#10things why consumers will ‘cancel’ brands not operating sustainably

Over 76% of South Africans will cancel their loyalty to brands not operating sustainably.

People the world over are fed up with the lack progress society is making towards sustainability and social initiatives – and 76% of South Africans will cancel their loyalty to brands not operating sustainably. They want businesses to turn talk into action and believe technology can help businesses succeed where people have failed. This is according to a new study by Oracle and Pamela Rucker, CIO advisor and instructor for Harvard Professional Development.

The study, of more than 11,000 consumers and business leaders across 15 countries including South Africa, also revealed that 60% of South Africans believe bots will succeed where humans have failed with corporate sustainability – including business leaders. And while consumers are pressuring brands, business is trying to manage consumer expectations. These are the 10 things you should know about how consumers currently feel about corporate sustainability initiatives and why they will shift their loyalties and remove some brands from their shopping list; as well as how brands are meeting this challenge:

1. Lack of progress by society

The global study found that 98% of people believe society has not made enough progress on sustainability and social efforts; 56% attribute the lack of progress to people being too busy with other priorities; 50% believe it is the result of more emphasis on short-term profits over long-term benefits; 46% of respondents in South Africa believe people are too lazy or selfish to help save the planet.

2. Lack of progress by business

In South Africa, 87% of people are frustrated and fed up with the lack of progress made by businesses; and want businesses to turn talk into action; and believe technology can help businesses succeed where people have failed; 57% believe businesses can make more meaningful change on sustainability and social factors than individuals or governments alone; and 95% believe it’s not enough for businesses to say they’re prioritizing ESG – they need to see action and proof.

3. Pandemic has changed consumers

The events of the past two years have put a spotlight on sustainability and social efforts, with people worldwide fed up with the lack of progress. In fact, 97% of South Africans believe sustainability and social factors are more important than ever; and 87% said the events over the past two years have caused them to change their actions.

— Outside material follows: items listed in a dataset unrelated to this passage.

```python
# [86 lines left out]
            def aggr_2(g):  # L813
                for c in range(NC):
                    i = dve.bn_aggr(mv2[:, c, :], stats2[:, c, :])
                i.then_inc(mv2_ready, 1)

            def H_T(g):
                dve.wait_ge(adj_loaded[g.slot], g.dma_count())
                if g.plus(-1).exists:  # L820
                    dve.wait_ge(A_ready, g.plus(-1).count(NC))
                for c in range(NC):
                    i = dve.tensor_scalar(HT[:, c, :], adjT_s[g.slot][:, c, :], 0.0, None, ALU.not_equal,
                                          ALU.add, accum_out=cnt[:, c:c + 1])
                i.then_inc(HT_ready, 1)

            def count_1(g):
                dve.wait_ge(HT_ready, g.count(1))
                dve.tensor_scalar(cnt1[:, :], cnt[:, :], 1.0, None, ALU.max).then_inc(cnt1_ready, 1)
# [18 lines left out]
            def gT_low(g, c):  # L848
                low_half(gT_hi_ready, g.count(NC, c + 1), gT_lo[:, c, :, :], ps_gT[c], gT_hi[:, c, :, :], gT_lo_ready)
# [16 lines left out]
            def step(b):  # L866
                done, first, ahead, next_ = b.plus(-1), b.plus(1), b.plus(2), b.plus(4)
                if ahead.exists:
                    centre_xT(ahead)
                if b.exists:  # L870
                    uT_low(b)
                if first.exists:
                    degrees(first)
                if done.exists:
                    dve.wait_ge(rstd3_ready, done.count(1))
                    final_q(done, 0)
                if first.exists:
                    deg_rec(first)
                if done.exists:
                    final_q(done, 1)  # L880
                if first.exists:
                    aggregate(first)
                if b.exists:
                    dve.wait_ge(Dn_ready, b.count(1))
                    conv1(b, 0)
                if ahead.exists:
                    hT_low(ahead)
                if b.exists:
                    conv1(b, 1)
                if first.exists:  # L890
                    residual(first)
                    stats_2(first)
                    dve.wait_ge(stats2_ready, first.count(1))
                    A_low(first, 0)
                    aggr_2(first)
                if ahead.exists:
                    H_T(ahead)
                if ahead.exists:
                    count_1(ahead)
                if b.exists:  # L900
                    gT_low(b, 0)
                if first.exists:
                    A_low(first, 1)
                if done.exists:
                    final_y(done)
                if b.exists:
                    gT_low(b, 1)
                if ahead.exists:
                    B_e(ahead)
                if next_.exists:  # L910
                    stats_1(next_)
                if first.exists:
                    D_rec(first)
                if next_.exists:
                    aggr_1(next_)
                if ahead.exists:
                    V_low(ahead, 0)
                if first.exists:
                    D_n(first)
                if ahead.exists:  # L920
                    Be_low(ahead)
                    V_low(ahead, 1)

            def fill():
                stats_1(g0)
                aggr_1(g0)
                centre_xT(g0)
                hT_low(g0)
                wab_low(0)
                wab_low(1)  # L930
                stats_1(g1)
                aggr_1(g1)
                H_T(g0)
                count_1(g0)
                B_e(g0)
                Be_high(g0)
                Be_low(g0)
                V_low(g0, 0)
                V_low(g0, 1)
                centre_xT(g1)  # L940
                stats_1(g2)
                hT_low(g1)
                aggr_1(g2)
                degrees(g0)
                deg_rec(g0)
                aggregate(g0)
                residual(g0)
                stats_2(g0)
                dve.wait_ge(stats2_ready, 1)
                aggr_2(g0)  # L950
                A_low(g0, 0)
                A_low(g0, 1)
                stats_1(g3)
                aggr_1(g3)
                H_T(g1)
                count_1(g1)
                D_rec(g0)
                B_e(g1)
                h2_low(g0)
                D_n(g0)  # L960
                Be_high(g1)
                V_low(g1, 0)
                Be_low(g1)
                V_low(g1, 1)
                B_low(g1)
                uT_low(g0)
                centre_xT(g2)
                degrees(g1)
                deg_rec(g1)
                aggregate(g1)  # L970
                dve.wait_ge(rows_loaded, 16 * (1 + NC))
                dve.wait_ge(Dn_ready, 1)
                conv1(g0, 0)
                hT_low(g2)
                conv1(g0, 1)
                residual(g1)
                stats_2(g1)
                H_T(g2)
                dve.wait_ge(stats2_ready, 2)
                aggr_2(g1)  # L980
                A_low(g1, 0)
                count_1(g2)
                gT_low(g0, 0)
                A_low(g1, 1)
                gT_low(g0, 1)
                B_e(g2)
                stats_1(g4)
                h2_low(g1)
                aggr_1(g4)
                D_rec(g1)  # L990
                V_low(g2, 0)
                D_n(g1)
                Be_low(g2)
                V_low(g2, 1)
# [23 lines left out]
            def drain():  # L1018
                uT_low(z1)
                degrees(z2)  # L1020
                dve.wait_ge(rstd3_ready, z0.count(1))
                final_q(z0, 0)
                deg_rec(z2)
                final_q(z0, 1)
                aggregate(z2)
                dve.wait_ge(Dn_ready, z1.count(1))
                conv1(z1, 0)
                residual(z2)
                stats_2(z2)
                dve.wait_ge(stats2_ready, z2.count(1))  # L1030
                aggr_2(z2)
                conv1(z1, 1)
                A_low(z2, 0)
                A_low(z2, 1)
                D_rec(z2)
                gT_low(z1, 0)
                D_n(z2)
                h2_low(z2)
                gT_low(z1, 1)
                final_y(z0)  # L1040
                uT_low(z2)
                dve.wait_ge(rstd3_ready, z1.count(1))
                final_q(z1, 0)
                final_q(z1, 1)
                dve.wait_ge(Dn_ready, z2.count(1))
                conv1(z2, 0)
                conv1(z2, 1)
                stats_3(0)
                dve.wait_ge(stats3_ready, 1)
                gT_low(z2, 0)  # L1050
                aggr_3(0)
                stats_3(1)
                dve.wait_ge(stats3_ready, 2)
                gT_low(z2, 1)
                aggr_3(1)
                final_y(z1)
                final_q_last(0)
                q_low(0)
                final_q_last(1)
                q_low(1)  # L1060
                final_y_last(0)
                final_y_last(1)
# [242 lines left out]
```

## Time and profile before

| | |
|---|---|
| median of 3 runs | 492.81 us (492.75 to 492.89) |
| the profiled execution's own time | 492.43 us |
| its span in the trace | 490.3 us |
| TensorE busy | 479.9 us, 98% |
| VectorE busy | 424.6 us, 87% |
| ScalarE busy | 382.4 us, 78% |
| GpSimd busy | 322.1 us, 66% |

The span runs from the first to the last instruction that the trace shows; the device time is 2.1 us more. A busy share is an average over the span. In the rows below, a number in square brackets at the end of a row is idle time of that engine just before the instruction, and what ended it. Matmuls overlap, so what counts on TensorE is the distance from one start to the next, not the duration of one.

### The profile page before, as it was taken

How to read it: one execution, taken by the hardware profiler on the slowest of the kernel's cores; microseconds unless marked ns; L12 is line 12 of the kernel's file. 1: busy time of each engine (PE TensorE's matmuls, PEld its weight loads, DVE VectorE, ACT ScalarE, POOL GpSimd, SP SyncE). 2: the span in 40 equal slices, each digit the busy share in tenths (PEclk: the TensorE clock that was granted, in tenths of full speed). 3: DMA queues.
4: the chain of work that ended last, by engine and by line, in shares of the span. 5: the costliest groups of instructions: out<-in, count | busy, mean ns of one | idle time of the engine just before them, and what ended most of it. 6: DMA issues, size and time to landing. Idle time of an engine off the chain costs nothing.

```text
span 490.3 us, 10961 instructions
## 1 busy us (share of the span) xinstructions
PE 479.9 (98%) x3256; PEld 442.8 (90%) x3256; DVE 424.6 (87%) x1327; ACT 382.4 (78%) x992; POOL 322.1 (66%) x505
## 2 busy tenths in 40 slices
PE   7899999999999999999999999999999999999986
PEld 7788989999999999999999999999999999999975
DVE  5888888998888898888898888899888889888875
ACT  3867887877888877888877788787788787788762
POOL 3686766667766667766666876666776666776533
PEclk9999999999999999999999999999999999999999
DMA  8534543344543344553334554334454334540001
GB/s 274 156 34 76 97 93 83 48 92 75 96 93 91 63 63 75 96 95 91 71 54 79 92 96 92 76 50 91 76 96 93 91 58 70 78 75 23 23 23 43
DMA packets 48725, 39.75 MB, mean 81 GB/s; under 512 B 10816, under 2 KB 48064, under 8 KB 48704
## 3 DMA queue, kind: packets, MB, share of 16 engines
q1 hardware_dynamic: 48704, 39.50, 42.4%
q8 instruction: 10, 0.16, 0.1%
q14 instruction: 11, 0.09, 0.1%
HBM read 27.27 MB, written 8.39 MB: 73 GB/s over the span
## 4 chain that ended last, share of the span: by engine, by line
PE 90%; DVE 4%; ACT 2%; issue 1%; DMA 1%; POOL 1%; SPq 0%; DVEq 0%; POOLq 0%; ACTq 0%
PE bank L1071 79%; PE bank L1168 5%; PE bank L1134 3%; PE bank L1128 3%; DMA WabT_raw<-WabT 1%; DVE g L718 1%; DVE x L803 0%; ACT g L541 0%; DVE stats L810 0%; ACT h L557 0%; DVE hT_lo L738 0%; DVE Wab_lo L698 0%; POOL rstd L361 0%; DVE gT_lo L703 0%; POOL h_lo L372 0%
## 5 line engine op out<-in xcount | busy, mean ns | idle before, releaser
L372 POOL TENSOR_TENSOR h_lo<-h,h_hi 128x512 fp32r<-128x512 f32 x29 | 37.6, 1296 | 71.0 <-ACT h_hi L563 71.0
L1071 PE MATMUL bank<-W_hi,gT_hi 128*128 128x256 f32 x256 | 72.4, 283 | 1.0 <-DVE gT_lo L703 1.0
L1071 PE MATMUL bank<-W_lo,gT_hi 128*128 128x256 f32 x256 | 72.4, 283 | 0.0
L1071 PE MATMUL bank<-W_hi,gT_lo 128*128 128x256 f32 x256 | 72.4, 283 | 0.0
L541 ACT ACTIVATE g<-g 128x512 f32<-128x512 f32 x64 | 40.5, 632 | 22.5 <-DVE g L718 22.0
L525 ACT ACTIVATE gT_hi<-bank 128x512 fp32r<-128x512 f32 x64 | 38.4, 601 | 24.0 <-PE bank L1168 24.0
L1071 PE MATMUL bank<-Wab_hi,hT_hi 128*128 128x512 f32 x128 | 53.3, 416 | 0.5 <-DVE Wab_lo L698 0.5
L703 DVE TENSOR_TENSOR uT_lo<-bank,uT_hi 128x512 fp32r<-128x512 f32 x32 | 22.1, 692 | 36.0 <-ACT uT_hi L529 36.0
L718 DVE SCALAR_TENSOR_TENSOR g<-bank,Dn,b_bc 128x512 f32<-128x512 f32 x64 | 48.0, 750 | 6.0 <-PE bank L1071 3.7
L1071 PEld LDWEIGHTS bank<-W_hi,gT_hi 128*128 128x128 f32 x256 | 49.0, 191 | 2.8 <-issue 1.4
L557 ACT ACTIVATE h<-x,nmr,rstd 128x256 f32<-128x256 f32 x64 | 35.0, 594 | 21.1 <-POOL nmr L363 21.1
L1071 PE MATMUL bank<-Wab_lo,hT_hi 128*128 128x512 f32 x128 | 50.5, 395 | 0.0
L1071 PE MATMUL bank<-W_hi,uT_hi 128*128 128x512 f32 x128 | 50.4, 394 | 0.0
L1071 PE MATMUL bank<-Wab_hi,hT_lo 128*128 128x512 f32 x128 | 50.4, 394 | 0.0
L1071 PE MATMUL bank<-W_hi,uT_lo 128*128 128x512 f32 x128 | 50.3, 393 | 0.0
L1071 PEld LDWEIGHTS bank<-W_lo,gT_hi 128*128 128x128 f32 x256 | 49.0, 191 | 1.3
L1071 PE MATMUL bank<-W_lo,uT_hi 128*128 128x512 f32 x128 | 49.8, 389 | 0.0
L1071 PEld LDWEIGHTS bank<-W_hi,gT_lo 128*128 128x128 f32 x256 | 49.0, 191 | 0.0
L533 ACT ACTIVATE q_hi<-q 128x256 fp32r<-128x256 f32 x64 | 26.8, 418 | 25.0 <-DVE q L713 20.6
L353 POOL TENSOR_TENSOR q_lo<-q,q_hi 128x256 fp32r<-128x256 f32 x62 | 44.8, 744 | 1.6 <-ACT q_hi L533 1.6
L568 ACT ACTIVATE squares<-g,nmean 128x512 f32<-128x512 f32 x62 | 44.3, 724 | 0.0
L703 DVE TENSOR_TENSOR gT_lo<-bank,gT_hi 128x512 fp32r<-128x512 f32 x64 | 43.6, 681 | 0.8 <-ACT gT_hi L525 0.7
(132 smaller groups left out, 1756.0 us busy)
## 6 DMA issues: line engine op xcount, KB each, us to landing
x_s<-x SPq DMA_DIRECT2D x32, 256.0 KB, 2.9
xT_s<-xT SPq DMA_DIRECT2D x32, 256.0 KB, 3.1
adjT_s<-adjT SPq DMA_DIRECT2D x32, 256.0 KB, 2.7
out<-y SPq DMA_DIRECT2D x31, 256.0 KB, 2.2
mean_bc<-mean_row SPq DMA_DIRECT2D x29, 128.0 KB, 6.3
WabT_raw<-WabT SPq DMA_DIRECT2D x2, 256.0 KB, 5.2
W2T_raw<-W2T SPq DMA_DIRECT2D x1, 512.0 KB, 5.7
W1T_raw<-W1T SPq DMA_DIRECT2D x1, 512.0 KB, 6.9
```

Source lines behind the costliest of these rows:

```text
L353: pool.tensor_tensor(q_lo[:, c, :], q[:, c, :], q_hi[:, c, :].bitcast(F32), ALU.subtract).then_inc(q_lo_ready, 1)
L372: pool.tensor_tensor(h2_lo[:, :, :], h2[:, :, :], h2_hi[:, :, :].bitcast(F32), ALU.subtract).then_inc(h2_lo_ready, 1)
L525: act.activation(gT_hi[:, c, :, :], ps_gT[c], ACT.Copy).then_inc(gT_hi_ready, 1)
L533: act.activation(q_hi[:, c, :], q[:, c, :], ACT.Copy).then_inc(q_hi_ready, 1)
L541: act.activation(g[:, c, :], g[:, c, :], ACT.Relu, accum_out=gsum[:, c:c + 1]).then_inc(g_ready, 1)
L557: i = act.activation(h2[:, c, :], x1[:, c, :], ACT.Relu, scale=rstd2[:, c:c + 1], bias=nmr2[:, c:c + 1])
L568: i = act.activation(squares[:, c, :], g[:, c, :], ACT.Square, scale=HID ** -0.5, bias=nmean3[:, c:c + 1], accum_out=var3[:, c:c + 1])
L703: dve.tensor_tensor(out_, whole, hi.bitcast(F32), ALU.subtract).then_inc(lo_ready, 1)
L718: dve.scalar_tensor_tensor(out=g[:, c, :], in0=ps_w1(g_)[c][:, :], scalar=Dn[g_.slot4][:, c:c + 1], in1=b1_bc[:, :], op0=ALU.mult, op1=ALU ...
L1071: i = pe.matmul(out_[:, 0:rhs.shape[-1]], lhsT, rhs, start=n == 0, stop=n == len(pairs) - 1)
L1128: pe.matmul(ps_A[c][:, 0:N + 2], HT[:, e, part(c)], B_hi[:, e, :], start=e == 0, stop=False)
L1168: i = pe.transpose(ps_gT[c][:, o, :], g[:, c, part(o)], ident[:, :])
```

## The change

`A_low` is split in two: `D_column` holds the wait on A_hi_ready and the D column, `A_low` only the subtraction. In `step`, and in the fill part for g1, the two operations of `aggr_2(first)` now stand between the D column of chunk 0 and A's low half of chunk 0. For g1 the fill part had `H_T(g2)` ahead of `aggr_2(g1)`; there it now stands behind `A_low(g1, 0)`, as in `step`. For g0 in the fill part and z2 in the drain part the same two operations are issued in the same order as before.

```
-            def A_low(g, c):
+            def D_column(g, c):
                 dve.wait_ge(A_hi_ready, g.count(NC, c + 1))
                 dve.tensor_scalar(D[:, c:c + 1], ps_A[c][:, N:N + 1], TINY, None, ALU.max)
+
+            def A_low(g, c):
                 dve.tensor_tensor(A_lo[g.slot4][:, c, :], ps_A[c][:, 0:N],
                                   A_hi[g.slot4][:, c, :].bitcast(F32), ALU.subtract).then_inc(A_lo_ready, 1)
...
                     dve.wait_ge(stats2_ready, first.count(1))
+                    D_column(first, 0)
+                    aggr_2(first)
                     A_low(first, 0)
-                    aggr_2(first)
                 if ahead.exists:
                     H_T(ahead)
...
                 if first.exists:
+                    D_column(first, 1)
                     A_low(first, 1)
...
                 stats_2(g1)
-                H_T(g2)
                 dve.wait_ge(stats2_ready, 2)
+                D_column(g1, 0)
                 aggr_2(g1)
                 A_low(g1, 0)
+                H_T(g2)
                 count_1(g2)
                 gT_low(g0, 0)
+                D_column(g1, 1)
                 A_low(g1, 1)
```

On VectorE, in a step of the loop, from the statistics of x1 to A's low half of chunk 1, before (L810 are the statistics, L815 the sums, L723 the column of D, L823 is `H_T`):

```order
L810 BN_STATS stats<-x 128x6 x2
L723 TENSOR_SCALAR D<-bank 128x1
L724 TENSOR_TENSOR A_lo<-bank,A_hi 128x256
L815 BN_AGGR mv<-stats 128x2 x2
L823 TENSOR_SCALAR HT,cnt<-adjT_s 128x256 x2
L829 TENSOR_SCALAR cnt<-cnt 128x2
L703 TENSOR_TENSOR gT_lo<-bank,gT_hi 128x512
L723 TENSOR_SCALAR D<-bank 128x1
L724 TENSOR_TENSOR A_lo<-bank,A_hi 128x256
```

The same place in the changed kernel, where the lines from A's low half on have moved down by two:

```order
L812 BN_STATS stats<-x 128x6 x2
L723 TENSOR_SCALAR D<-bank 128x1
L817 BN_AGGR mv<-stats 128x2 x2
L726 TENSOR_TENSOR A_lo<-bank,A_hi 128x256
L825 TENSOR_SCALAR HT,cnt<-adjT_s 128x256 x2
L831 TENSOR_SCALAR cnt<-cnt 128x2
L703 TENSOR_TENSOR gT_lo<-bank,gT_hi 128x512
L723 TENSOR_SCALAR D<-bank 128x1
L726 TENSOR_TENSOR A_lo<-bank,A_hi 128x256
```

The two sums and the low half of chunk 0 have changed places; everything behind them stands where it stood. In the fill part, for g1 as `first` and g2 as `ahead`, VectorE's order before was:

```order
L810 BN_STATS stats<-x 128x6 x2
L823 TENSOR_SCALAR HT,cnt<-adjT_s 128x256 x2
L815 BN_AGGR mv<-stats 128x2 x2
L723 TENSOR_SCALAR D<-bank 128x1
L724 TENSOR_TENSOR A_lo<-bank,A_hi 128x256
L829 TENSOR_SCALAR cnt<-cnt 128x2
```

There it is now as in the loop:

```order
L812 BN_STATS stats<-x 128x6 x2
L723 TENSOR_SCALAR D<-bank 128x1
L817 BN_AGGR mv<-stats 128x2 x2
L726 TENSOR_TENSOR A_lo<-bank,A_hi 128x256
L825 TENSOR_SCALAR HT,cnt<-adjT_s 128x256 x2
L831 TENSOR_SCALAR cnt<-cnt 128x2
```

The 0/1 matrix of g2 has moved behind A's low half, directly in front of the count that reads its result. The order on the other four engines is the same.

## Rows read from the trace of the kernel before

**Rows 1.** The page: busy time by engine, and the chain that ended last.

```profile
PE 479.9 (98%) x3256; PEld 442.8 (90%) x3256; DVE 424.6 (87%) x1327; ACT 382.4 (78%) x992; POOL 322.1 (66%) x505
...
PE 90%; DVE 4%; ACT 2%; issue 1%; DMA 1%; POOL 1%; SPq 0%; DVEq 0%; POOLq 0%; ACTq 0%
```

4. Technology to the rescue?

Can technology succeed where humans are failing 89% of South African respondents believe businesses would make more progress towards sustainability and social goals with the help of AI, and 61% even believe bots will succeed where humans have failed.

5. Human bias hurts CSI

However, as consumers want businesses to do more in their social efforts, 97% of South Africa’s business leaders believe human bias and emotions hurt their corporate sustainability efforts. Business leaders know sustainability efforts are critical to corporate success and even trust bots over humans alone to drive sustainability and social efforts, because they believe bots are better at collecting different types of data without error (60%); making rational, unbiased decisions (50%); and predicting future outcomes based on metrics/past performance (54%).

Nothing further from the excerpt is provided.